There is one more combination worth a name. Define

\tan\theta = \frac{\sin\theta}{\cos\theta}

Two ways to see it. As a triangle ratio, dividing $\text{opposite}/\text{hypotenuse}$ by $\text{adjacent}/\text{hypotenuse}$ cancels the hypotenuse and leaves $\text{opposite}/\text{adjacent}$ .

As a circle fact, $\tan\theta$ is the slope of the radius drawn to $(\cos\theta, \sin\theta)$ : rise over run is $\sin\theta / \cos\theta$ . Tangent is steepness. It blows up toward infinity as $\theta$ approaches $90^\circ$ , exactly when the radius goes vertical and the run hits zero.

A tangent value

At $\theta = \pi/4$ the unit-circle point has equal coordinates.
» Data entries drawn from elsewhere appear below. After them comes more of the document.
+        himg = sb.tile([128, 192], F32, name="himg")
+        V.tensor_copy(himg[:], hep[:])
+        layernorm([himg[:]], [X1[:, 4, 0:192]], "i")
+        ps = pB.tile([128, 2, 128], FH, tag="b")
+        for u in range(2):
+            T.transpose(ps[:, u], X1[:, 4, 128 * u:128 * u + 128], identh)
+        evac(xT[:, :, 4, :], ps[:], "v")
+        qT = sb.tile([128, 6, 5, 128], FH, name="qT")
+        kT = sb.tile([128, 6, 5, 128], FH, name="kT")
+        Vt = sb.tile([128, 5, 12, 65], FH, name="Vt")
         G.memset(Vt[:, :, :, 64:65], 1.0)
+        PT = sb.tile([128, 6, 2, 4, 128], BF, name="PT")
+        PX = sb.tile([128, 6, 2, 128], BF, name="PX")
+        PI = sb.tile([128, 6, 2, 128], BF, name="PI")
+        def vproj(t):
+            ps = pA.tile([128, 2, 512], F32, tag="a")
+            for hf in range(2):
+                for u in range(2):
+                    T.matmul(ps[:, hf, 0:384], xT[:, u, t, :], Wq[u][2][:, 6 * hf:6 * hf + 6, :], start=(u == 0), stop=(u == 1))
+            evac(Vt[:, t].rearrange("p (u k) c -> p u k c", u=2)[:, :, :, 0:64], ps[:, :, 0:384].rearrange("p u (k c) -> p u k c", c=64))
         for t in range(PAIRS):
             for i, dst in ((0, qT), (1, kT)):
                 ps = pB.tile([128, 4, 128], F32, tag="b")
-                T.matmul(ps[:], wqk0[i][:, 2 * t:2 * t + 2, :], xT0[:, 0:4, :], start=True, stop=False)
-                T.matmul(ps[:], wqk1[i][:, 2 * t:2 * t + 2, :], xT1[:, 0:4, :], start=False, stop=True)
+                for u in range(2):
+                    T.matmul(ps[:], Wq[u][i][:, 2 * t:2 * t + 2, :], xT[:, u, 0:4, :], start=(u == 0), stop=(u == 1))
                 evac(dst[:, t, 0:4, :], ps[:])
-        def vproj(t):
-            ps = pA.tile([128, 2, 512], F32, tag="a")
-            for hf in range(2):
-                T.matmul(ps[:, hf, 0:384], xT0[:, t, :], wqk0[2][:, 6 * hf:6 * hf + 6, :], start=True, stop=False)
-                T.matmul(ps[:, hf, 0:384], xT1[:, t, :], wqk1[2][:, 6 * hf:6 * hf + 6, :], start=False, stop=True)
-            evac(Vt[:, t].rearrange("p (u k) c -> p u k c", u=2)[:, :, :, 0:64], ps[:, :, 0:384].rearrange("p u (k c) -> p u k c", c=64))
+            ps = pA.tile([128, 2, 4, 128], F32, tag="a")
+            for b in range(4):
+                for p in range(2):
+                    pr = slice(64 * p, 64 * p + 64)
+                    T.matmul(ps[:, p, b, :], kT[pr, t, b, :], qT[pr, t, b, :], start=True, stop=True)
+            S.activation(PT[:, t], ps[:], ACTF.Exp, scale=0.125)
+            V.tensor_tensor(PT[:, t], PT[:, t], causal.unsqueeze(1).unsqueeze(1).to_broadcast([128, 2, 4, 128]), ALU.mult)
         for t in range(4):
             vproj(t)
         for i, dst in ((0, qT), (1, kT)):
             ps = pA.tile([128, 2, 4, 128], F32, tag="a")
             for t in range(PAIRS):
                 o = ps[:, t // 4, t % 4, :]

What is $\tan(\pi/4) = \sin\theta / \cos\theta$ ?

The Pythagorean identity, in one line

Here is the most-quoted identity in trigonometry, and it costs you nothing.

The point $(\cos\theta, \sin\theta)$ is on the unit circle. The unit circle is the set where $x^2 + y^2 = 1$ . Substitute $x = \cos\theta$ and $y = \sin\theta$ :

\sin^2\theta + \cos^2\theta = 1

That is it. It is not a trick pulled out of nowhere; it is the Pythagorean theorem with the legs renamed. Watch the sin²θ + cos²θ readout in the circle widget as you drag: it sits at $1.000$ forever, because the point never leaves the circle.

The identity is a labor-saver. If you know one of $\sin\theta$ or $\cos\theta$ , you know the other up to a sign, and the quadrant fixes the sign.

Trade one coordinate for the other

You are told $\cos\theta = 0.6$ and that $\theta$ is in the first quadrant.

Use $\sin^2\theta + \cos^2\theta = 1$ to find $\sin\theta$ . What is it?

Where this goes next

From here on, when this course says $\sin$ or $\cos$ , it means the unit-circle coordinate. The triangle picture is the special case at hypotenuse $1$ , and you can always summon it by dropping a vertical line.

So far $\theta$ has been an angle. Next lesson we cut that cord. We feed $\sin$ and $\cos$ any real number at all and watch what their outputs draw. The answer is a wave, and that wave is the shape a transformer will later use to tell positions apart.